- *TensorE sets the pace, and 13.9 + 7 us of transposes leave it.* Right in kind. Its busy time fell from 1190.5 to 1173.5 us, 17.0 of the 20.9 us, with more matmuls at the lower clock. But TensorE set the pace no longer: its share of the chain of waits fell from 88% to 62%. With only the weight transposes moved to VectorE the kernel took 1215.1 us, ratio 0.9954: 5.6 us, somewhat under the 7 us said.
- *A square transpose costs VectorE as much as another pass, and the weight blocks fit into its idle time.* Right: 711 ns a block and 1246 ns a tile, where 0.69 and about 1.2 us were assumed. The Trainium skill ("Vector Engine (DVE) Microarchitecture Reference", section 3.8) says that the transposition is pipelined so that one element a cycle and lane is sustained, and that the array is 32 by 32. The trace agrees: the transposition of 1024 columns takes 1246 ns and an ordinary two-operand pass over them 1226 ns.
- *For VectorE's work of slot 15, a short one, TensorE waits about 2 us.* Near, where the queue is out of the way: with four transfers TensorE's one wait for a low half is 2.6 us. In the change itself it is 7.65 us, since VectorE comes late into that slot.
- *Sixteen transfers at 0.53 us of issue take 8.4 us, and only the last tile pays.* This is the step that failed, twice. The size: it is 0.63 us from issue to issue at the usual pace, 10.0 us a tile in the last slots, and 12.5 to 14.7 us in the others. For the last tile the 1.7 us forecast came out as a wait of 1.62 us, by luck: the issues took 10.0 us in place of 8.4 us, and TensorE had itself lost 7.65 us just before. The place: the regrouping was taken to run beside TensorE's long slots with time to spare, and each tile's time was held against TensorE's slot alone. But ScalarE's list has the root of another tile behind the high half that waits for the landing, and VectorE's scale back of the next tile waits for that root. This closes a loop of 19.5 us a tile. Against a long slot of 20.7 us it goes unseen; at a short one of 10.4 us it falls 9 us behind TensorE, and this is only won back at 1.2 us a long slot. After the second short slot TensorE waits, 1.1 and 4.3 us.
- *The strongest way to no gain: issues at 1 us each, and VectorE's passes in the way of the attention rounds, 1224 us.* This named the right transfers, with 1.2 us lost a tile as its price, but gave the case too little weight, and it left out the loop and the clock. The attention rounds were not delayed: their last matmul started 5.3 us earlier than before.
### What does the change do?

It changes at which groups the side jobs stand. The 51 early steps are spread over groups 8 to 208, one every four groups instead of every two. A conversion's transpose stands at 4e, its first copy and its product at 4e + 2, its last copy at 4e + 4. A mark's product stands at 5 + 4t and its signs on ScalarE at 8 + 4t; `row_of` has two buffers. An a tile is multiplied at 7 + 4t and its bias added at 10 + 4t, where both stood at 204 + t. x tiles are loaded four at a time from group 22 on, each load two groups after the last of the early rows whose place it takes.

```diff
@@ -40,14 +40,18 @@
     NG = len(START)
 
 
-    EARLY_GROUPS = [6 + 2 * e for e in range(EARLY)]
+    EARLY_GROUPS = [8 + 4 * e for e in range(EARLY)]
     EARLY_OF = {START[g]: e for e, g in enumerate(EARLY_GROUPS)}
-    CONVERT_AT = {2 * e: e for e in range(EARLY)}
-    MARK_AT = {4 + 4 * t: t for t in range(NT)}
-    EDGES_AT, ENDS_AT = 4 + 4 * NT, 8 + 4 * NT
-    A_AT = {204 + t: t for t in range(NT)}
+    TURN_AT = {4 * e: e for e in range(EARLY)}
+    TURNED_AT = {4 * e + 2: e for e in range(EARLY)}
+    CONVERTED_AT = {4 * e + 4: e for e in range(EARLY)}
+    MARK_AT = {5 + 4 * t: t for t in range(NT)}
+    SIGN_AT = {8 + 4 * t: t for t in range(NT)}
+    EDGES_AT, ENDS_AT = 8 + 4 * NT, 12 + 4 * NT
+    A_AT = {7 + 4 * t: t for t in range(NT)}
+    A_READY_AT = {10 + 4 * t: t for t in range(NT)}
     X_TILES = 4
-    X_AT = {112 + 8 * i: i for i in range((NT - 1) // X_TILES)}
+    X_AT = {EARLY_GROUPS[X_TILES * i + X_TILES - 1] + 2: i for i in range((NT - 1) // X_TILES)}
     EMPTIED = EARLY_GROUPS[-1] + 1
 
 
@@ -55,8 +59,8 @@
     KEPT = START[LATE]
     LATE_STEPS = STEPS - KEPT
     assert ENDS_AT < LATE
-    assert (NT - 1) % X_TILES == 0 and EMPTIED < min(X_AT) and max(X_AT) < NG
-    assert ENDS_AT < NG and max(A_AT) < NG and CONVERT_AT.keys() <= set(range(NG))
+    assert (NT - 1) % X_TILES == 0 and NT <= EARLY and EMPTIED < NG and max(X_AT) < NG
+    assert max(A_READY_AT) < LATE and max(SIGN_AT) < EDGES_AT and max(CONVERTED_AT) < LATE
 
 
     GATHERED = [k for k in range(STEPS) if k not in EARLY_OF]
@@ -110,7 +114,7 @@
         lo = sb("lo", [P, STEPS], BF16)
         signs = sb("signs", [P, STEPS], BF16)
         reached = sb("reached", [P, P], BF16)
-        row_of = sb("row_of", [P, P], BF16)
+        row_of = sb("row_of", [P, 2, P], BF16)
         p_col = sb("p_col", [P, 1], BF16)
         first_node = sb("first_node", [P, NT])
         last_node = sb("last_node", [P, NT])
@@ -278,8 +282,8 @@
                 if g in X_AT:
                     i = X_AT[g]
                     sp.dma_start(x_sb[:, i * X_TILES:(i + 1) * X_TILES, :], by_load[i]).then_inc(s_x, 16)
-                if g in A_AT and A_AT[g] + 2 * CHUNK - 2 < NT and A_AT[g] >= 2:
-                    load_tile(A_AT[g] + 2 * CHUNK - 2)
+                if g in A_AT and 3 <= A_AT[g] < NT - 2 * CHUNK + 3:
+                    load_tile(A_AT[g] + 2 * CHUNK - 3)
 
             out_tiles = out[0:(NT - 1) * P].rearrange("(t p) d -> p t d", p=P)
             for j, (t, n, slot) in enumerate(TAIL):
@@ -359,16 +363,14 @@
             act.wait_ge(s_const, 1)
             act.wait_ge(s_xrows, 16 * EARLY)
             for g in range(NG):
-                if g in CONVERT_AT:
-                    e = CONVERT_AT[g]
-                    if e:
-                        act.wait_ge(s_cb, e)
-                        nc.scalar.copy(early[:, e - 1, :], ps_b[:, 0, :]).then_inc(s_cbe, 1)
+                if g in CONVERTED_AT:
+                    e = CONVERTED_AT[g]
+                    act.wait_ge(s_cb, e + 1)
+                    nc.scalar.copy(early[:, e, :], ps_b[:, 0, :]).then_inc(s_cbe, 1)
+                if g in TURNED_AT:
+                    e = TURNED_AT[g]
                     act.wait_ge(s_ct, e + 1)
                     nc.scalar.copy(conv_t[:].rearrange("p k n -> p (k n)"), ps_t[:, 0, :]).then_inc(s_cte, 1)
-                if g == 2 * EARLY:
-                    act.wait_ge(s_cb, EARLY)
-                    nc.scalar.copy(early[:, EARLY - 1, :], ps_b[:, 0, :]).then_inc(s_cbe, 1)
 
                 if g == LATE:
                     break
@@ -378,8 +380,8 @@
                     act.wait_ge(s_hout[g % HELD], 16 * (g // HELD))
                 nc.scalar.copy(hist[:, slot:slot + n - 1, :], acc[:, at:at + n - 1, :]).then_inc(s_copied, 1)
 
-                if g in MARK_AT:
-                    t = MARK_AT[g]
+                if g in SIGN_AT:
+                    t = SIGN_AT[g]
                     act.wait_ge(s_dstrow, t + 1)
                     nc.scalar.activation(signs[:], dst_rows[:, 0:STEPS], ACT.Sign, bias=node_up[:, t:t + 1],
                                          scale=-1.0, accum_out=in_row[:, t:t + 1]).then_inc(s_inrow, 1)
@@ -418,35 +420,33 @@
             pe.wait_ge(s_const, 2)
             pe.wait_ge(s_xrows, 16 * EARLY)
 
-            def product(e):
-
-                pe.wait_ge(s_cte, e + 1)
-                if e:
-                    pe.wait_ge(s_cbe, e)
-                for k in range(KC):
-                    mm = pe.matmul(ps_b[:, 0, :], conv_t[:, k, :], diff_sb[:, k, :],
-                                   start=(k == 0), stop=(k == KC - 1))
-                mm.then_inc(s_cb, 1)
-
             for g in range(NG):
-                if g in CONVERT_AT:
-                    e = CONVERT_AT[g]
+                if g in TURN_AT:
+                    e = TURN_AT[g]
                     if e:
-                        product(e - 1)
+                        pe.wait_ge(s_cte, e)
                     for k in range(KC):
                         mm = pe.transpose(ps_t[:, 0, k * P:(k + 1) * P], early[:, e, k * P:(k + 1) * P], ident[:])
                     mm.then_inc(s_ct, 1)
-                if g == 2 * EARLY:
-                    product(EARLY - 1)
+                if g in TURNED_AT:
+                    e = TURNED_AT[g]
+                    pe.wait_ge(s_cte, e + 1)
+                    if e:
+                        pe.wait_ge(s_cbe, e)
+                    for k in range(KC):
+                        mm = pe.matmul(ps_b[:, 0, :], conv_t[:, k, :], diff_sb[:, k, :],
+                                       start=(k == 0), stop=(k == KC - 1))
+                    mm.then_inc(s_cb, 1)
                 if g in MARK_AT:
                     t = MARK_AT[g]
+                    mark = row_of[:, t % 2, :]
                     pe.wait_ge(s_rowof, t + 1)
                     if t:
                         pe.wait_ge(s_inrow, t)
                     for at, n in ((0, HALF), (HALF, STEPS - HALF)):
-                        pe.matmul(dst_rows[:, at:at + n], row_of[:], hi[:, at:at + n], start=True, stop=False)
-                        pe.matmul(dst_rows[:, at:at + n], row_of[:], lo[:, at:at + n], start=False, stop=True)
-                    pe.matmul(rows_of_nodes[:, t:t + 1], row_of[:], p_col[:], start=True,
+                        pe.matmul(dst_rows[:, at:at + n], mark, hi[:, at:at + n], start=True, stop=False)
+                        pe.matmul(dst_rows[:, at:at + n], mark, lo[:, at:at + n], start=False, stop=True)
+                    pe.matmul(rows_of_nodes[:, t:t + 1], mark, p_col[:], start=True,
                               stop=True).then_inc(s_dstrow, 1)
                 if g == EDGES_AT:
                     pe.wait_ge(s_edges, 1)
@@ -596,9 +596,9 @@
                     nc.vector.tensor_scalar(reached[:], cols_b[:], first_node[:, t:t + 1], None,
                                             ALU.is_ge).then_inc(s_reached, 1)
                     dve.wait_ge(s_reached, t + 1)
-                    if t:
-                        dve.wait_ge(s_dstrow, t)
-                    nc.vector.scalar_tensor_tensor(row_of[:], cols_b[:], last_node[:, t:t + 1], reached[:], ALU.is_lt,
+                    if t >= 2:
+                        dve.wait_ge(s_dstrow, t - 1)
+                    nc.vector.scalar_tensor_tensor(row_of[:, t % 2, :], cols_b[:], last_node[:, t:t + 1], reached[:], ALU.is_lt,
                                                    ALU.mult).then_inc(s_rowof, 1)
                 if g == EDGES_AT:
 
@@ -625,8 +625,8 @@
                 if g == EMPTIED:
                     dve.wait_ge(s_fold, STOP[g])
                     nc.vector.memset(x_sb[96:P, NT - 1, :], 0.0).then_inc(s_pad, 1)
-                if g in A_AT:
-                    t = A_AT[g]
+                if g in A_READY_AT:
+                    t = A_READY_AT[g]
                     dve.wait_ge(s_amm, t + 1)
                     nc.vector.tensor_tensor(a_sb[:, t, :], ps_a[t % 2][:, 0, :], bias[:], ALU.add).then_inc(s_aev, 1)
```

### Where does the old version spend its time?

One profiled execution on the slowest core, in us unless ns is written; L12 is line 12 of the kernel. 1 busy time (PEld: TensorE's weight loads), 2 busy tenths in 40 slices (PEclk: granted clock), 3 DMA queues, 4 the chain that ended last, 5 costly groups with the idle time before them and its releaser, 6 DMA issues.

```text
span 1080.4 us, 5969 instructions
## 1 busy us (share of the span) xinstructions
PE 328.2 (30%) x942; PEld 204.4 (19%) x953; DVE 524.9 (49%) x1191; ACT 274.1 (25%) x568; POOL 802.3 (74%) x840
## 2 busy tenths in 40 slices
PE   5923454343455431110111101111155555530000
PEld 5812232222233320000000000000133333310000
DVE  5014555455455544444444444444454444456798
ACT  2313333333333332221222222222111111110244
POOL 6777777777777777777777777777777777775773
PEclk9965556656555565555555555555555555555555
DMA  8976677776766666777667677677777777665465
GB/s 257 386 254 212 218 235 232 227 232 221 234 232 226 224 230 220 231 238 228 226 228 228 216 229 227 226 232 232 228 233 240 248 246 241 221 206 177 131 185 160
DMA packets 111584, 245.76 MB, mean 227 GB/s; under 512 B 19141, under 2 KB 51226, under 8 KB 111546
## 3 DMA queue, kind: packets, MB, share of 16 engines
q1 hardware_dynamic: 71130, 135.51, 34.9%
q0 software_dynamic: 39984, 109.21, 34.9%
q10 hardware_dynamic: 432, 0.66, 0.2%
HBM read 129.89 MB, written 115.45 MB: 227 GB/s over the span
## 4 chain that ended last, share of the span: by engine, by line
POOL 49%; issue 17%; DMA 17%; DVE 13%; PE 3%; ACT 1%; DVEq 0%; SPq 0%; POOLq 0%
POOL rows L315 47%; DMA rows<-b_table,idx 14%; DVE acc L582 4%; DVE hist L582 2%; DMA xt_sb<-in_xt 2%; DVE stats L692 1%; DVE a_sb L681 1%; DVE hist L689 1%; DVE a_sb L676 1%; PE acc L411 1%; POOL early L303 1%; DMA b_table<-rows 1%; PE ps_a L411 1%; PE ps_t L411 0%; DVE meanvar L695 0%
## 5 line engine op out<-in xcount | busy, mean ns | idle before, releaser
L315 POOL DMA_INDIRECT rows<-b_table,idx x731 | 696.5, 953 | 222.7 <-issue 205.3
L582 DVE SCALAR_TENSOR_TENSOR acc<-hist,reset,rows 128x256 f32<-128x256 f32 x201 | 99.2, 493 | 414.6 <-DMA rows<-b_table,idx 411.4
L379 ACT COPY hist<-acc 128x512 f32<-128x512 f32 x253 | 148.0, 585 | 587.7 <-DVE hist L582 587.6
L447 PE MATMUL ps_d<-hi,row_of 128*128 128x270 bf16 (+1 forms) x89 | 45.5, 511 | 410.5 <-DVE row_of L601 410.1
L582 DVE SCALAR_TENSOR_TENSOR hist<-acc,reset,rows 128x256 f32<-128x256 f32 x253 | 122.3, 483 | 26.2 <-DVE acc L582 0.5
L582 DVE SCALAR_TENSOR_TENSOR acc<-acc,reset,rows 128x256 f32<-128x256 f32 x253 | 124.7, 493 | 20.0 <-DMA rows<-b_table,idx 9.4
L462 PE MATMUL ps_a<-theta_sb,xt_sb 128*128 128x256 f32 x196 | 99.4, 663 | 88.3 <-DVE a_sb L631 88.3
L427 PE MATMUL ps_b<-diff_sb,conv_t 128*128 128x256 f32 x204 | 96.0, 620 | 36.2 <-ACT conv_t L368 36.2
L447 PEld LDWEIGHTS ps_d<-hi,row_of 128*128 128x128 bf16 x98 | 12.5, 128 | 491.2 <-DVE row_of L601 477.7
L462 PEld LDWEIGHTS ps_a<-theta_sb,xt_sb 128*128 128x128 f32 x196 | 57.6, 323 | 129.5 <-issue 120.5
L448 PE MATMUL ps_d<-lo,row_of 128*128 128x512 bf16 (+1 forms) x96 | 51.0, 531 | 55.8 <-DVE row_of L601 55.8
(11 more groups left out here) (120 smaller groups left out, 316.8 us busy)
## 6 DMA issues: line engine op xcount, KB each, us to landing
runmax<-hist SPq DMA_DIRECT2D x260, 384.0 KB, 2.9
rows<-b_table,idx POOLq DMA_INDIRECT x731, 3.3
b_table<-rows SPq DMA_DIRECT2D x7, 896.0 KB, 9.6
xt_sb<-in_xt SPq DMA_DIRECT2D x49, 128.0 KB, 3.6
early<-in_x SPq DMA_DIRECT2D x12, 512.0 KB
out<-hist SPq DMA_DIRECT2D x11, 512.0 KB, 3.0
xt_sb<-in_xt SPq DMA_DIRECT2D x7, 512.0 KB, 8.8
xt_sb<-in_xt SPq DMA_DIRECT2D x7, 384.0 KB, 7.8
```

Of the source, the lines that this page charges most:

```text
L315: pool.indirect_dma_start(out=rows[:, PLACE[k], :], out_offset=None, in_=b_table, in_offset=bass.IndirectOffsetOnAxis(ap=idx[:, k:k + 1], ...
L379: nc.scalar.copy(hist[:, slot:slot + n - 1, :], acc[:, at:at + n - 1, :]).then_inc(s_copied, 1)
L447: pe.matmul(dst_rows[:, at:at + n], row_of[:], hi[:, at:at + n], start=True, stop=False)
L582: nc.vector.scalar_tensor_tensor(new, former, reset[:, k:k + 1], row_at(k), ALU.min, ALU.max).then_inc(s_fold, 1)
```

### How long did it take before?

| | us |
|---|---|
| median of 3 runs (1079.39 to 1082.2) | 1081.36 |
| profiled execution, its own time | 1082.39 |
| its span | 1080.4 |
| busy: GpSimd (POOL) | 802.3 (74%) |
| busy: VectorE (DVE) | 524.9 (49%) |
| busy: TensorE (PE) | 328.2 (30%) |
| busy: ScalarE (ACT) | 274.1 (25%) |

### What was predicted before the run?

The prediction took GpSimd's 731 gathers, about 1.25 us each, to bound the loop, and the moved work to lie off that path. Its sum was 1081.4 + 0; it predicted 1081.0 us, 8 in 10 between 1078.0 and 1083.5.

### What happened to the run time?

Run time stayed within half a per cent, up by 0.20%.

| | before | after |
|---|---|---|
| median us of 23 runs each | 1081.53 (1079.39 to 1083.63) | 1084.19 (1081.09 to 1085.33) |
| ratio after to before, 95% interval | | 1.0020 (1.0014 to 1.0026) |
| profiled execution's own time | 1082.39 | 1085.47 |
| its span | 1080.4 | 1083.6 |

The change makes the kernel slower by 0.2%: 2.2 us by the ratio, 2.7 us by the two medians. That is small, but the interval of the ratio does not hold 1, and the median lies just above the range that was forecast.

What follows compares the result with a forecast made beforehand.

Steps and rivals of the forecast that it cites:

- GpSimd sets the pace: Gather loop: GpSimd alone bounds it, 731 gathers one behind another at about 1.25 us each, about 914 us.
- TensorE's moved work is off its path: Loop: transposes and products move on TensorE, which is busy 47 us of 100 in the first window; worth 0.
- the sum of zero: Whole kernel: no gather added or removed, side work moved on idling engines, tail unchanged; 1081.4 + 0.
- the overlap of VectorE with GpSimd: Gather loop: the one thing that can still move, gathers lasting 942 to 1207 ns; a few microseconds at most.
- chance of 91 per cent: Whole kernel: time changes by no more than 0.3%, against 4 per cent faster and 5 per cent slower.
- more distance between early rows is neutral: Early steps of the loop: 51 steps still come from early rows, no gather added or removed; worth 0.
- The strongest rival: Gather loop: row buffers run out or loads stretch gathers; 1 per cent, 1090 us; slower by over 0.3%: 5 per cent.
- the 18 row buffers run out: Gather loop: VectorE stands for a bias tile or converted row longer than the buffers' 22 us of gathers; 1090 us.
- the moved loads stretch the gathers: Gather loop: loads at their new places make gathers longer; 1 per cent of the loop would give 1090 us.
-*-
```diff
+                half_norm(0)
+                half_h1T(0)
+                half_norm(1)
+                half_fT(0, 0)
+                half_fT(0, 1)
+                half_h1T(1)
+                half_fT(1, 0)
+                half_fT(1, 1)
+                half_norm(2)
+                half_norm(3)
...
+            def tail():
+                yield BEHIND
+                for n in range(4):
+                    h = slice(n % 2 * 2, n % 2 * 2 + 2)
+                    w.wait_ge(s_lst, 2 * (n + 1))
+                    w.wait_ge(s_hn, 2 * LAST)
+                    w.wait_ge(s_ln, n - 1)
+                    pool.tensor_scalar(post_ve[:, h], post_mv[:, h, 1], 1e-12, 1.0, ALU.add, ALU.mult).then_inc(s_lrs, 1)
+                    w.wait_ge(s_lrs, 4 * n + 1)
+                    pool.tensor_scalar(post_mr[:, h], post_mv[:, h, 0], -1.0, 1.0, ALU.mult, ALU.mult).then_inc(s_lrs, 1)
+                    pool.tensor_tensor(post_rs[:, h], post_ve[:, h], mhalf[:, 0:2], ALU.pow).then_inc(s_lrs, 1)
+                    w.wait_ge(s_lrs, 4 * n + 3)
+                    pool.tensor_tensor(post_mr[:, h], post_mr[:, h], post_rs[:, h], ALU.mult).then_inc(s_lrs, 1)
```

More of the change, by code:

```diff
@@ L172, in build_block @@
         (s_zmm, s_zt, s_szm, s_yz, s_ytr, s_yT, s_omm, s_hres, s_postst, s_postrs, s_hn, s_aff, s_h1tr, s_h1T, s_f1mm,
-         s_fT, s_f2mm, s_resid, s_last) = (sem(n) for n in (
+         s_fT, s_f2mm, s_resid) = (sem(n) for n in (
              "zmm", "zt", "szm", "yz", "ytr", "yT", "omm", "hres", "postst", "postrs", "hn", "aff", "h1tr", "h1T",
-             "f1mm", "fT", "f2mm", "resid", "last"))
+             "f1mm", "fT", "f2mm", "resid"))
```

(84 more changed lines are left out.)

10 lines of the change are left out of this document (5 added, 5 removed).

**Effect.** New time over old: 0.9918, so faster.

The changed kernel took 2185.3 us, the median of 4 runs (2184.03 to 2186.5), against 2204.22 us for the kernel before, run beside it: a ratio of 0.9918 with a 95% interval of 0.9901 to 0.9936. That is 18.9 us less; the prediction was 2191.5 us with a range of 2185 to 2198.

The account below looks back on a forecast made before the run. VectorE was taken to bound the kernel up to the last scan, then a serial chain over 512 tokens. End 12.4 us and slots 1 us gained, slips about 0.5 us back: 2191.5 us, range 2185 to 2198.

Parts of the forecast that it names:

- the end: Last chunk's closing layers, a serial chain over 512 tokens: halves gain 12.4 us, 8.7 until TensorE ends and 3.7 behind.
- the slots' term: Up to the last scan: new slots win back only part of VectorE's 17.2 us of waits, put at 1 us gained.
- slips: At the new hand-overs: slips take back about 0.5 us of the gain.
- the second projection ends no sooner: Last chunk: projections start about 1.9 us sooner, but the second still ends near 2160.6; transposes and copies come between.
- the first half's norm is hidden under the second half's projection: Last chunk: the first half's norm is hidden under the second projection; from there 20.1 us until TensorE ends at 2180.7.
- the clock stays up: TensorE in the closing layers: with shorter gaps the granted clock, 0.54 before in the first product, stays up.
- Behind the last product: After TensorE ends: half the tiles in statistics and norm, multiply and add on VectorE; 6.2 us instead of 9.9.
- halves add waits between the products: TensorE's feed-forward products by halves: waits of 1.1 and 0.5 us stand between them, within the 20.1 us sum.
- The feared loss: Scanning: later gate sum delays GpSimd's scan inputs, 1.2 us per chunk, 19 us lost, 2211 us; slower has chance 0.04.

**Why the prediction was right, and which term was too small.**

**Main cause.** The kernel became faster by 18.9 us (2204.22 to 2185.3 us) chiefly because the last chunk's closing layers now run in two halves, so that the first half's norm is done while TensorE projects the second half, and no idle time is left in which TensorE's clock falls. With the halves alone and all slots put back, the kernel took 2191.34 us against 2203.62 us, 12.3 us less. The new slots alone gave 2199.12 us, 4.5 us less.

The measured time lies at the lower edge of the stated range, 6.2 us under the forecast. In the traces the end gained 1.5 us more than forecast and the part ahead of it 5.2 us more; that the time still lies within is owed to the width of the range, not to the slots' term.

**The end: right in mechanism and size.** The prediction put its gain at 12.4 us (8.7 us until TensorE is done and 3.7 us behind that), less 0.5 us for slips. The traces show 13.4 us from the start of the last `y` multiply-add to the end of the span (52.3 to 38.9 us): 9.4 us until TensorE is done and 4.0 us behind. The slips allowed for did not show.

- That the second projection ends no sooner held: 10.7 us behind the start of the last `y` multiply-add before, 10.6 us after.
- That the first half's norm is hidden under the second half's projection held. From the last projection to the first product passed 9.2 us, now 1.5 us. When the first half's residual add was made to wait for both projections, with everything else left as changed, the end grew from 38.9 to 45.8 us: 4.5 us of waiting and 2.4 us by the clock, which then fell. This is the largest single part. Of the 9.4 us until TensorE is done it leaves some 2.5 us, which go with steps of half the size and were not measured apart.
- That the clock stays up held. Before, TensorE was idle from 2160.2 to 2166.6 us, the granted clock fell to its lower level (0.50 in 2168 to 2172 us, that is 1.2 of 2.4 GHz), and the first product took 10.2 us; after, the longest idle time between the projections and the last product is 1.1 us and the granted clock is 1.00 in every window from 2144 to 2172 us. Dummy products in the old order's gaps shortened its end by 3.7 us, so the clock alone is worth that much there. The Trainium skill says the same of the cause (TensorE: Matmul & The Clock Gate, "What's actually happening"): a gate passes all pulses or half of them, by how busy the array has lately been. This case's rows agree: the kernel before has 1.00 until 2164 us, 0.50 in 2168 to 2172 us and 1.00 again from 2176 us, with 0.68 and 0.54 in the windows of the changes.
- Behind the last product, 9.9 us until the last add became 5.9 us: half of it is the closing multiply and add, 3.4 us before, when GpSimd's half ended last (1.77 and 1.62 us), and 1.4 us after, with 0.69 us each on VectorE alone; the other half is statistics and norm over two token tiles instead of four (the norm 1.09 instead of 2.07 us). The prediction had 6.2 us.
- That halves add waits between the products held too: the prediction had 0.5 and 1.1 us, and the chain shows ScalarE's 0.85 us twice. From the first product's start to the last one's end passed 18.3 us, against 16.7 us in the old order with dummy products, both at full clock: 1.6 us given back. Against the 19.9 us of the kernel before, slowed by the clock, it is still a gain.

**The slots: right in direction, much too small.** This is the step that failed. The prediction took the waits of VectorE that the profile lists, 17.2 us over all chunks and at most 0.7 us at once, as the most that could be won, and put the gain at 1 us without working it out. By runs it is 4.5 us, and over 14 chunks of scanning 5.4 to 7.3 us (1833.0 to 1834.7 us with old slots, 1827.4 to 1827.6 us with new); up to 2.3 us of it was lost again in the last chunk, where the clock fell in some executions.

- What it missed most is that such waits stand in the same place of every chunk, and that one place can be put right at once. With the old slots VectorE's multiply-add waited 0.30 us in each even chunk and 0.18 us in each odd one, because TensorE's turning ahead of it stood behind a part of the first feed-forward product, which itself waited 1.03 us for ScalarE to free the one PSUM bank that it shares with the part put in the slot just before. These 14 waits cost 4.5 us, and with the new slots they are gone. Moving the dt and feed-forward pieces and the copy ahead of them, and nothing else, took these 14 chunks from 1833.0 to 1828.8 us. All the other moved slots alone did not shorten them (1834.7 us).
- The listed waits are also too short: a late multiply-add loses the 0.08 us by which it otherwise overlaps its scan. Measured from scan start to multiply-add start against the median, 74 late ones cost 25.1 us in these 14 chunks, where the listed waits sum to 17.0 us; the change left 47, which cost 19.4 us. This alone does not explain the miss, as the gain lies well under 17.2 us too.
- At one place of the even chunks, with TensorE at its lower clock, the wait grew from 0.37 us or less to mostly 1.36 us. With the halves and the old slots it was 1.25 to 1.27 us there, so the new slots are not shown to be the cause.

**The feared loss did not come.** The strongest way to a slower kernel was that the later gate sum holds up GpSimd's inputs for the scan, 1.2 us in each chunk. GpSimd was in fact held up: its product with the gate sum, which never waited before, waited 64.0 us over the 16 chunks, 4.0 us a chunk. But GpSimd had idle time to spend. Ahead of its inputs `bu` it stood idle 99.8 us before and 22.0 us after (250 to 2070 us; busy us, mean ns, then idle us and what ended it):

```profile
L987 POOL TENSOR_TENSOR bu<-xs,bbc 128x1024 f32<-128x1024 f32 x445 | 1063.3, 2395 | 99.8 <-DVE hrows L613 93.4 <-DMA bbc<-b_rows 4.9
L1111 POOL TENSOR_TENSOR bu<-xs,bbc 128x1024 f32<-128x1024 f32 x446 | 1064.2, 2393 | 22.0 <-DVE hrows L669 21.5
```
-*-
Assignment.
All lines above from the line with "- Behind the last product: After" through the line with "was too small.**", both included, are to be set down exactly, with nothing else.

Response area.
- Behind the last product: After TensorE ends: half the tiles in statistics and norm, multiply and add on VectorE; 6.2 us instead of 9.9.
- halves add waits between the products: TensorE's feed-forward products by halves: waits of 1.1 and 0.5 us stand between them, within the 20.1 us sum.
- The feared loss: Scanning: later gate sum delays GpSimd's scan inputs, 1.2 us per chunk, 19 us lost, 2211 us; slower has chance 0.04.

**Why the prediction was right, and which term was too small.**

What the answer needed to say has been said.